Zmieniłam swą postać w zjawę i udałam się z daleka od morderstwa. Znów wróciły wspomnienia, kiedy to anioły zaczęły swą pieśń, a ja zaczęłam je przedrzeźniać. No przecież! Jestem tylko Aniołem Ciemności, czyli demonem, więc można ze mnie szydzić. Czy to nie grzech? Nawet dla demonów powinni być mili, a nie są, pff!
~Gdzie ja właściwie jestem? -pomyślałam. ~Zjawa w takich okolicznościach mi się nie przyda... -zmieniłam się znów w Anioła Ciemności.

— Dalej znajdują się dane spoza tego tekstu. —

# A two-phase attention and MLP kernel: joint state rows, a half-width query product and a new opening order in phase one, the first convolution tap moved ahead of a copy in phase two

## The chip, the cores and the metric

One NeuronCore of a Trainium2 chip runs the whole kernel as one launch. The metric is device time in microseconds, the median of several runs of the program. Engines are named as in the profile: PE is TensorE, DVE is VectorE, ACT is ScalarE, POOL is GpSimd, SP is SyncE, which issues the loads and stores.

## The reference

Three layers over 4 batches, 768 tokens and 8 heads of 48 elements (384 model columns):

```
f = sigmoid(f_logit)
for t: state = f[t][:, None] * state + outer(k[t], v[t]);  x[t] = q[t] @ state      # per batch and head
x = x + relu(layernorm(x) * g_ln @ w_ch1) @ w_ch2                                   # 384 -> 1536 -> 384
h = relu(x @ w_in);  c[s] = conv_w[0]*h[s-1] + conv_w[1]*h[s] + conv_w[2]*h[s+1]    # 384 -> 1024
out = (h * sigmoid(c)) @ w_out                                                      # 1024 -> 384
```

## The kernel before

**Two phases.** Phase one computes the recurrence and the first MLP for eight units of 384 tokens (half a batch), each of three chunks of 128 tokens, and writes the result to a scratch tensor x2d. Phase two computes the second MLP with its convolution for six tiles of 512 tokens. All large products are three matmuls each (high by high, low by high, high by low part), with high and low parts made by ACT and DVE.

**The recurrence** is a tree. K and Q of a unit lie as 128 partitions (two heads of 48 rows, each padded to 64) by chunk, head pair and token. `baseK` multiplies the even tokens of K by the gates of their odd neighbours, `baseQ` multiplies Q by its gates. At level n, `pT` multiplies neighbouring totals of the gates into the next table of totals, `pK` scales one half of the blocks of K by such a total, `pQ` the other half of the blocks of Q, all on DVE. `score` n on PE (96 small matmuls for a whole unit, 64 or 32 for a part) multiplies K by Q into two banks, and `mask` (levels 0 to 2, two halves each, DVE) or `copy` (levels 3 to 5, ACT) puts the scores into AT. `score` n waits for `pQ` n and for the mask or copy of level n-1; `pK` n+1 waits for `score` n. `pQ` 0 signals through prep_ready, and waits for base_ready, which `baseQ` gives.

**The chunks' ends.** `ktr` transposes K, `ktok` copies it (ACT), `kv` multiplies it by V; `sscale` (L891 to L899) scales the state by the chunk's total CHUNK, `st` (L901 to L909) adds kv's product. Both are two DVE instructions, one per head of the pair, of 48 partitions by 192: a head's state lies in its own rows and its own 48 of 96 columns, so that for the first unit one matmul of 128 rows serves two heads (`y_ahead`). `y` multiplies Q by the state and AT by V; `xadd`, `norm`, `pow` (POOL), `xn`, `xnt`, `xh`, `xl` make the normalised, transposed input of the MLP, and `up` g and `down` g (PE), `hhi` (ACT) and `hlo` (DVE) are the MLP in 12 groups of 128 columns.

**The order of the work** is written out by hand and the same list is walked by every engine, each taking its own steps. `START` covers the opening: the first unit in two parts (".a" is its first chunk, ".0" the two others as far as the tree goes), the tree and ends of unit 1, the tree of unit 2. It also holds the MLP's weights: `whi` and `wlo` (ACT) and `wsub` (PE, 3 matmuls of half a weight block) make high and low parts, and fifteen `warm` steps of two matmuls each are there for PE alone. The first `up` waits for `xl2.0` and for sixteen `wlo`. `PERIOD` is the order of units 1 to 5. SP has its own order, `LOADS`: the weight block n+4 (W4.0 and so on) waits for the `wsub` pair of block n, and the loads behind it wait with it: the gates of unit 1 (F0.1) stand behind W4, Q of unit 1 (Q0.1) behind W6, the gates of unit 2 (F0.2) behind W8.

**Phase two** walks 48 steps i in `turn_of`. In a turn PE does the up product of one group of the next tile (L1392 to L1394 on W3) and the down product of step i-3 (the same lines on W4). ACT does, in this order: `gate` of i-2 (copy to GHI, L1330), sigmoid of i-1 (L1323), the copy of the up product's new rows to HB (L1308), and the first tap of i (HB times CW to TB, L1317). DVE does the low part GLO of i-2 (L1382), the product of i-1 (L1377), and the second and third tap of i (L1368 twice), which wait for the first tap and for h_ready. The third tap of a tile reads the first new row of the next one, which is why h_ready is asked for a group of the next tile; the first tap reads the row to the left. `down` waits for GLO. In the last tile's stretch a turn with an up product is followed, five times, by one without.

Wzbudziłam zainteresowanie jakiejś anielicy. Nie zdążyłam schować skrzydeł, żeby niczego nie podejrzewała. Podeszła.
-Kim jesteś? -spytała.
Zanuciłam swą piosenkę.
- Angel of darkness! Angel of darkness! The world is in your hand, but I will fight until the end! -zaśpiewałam to najpierw swoim głosem, później tą samą treść, jedynie innym tonem. Tonem, jakim przedrzeźniam anioły.

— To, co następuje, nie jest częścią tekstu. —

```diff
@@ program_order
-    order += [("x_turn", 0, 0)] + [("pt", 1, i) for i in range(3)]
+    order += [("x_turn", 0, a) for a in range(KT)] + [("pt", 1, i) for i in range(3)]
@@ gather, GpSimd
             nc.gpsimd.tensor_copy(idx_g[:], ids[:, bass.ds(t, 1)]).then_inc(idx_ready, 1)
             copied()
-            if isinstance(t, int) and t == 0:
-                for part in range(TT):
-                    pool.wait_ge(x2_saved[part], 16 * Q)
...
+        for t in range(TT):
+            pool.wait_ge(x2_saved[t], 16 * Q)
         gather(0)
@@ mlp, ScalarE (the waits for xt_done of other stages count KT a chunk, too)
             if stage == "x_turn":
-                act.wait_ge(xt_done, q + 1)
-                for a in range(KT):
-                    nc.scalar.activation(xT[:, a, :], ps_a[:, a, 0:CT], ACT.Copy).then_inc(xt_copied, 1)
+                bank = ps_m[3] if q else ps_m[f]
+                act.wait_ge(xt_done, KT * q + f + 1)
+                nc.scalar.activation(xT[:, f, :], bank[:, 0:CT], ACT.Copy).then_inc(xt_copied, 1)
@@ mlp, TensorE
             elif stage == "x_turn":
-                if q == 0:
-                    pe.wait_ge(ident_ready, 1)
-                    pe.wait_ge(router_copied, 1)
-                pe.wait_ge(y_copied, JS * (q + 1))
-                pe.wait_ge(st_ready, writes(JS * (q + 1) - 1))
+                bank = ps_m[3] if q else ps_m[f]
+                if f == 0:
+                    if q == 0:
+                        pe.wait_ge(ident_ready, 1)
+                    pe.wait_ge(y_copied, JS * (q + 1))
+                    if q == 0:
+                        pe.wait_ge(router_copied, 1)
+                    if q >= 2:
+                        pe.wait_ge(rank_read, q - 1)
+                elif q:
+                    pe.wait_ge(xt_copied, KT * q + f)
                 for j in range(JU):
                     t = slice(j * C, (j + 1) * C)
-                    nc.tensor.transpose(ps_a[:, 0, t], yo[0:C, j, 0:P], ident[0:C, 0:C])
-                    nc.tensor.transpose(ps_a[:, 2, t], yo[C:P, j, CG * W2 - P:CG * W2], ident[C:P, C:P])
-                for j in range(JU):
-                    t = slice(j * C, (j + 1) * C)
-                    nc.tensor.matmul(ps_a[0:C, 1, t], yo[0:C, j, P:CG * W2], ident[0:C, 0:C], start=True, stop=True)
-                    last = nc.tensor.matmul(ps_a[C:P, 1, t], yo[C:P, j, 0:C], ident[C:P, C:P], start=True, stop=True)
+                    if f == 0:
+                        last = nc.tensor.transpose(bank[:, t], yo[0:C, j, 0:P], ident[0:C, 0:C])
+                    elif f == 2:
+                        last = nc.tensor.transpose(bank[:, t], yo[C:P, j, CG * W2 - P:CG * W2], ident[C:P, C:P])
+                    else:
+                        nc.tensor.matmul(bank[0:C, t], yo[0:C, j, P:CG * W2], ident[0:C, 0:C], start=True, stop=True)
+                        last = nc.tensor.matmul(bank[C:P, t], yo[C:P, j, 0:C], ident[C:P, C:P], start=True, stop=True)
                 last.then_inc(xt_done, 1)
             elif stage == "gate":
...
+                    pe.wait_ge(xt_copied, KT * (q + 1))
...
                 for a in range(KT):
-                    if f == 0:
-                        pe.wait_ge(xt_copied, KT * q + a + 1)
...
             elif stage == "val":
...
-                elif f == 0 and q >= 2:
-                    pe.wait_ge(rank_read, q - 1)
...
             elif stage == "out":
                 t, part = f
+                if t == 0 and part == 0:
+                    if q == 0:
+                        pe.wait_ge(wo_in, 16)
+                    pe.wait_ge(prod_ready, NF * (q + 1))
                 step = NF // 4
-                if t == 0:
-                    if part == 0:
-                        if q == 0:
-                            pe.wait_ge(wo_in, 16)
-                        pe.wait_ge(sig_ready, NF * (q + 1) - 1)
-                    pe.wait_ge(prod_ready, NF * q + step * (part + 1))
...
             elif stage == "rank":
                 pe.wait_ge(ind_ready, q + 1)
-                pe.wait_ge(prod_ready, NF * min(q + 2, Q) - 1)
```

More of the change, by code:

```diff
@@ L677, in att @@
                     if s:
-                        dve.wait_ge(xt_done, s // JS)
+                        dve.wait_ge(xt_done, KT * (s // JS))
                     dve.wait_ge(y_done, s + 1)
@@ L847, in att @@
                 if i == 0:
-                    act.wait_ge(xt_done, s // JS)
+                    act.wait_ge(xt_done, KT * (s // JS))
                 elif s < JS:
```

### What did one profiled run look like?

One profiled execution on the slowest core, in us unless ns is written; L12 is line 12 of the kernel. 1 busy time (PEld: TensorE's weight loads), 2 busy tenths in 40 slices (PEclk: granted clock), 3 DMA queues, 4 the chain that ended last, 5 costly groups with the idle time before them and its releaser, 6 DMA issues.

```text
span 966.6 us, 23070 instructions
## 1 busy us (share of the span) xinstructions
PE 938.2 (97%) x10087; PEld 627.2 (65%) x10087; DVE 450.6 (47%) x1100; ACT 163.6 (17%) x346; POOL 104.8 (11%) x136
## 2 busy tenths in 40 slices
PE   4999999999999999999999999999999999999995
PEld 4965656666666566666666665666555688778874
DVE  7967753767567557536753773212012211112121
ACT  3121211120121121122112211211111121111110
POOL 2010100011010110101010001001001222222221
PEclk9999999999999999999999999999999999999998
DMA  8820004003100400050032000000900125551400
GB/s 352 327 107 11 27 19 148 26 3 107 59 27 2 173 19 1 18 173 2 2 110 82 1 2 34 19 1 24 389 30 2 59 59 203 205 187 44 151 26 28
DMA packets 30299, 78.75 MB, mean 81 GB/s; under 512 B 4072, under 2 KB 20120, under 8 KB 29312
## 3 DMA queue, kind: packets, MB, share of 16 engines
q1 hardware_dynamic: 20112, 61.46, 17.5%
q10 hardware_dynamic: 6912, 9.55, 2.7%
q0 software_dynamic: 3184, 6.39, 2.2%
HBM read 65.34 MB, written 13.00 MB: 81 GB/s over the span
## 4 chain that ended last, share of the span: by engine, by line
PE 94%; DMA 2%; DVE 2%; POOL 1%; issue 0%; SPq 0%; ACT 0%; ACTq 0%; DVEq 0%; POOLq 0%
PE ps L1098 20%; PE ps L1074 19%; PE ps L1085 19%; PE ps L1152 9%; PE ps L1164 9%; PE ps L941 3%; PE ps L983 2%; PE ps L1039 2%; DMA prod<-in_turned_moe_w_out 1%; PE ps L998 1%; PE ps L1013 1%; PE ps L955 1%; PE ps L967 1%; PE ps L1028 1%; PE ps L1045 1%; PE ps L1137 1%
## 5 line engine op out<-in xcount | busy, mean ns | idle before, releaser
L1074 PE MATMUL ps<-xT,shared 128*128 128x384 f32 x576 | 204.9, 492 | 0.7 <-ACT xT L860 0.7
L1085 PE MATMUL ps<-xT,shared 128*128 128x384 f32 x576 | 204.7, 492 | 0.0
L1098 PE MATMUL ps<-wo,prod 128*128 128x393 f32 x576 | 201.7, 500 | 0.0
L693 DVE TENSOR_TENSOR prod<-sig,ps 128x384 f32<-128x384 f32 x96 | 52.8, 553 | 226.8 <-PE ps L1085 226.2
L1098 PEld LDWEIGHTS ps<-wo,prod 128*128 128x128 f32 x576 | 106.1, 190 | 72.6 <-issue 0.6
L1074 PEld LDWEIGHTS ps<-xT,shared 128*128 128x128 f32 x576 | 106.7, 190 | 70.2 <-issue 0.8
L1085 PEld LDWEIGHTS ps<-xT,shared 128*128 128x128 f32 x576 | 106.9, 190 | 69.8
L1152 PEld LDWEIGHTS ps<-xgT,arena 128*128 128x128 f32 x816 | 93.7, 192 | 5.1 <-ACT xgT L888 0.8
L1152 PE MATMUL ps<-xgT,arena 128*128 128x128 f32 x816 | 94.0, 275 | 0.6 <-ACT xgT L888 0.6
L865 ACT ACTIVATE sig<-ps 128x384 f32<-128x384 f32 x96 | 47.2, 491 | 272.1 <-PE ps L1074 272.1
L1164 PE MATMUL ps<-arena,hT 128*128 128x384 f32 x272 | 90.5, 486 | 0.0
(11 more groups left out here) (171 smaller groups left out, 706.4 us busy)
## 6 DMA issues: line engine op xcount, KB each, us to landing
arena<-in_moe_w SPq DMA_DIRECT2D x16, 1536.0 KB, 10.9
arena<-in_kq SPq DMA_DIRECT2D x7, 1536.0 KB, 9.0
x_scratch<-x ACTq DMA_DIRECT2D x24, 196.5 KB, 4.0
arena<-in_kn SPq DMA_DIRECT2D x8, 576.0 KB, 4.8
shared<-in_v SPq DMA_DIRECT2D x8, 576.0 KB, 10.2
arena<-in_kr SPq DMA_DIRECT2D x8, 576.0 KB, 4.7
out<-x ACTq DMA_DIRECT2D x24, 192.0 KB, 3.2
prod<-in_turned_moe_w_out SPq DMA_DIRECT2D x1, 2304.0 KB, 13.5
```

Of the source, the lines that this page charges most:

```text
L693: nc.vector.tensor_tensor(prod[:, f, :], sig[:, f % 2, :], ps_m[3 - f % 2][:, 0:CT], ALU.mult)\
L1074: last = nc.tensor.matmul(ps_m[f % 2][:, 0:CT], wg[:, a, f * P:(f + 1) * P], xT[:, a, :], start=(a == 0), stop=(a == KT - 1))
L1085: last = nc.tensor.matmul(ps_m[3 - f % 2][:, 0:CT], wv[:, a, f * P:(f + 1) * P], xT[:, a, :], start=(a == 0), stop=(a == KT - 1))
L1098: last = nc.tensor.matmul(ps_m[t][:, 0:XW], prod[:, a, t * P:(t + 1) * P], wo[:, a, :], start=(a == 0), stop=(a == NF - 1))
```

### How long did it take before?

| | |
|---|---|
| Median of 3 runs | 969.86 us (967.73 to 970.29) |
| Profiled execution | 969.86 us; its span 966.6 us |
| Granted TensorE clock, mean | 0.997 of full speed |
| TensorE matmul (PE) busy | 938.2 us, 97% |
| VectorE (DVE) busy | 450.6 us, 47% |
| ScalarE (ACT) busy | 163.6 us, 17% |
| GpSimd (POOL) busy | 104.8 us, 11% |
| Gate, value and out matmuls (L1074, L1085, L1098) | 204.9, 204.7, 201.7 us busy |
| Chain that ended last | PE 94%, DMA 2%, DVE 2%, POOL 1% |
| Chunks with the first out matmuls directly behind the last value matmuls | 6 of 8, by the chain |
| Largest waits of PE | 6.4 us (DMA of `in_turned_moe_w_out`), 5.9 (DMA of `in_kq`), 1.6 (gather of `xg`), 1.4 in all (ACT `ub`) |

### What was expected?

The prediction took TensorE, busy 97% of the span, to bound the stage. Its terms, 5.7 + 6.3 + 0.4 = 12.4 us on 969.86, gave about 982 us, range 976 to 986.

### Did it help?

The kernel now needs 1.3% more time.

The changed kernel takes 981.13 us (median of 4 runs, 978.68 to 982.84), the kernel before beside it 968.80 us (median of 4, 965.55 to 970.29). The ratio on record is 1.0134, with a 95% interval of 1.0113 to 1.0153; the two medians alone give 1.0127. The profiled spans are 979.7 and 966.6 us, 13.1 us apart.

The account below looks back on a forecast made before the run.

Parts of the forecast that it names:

-Nie kojarzę. -powiedziała.
-Nie kojarzysz? Czyli nie jesteś Aniołem Stróżem...
-Nie odpowiedziałaś mi. -mówiła nadal spokojnie.
-Dałam ci podpowiedź, a to, że nie ogarniasz, to nie mój problem. -prychnęłam. Myślałam, że ją sprowokuję, ale ta nadal ze spokojem stała i mi się przyglądała.
-Masz skrzydła, ale nie wyglądasz na anioła. -stwierdziła całkiem ignorując moje złośliwości.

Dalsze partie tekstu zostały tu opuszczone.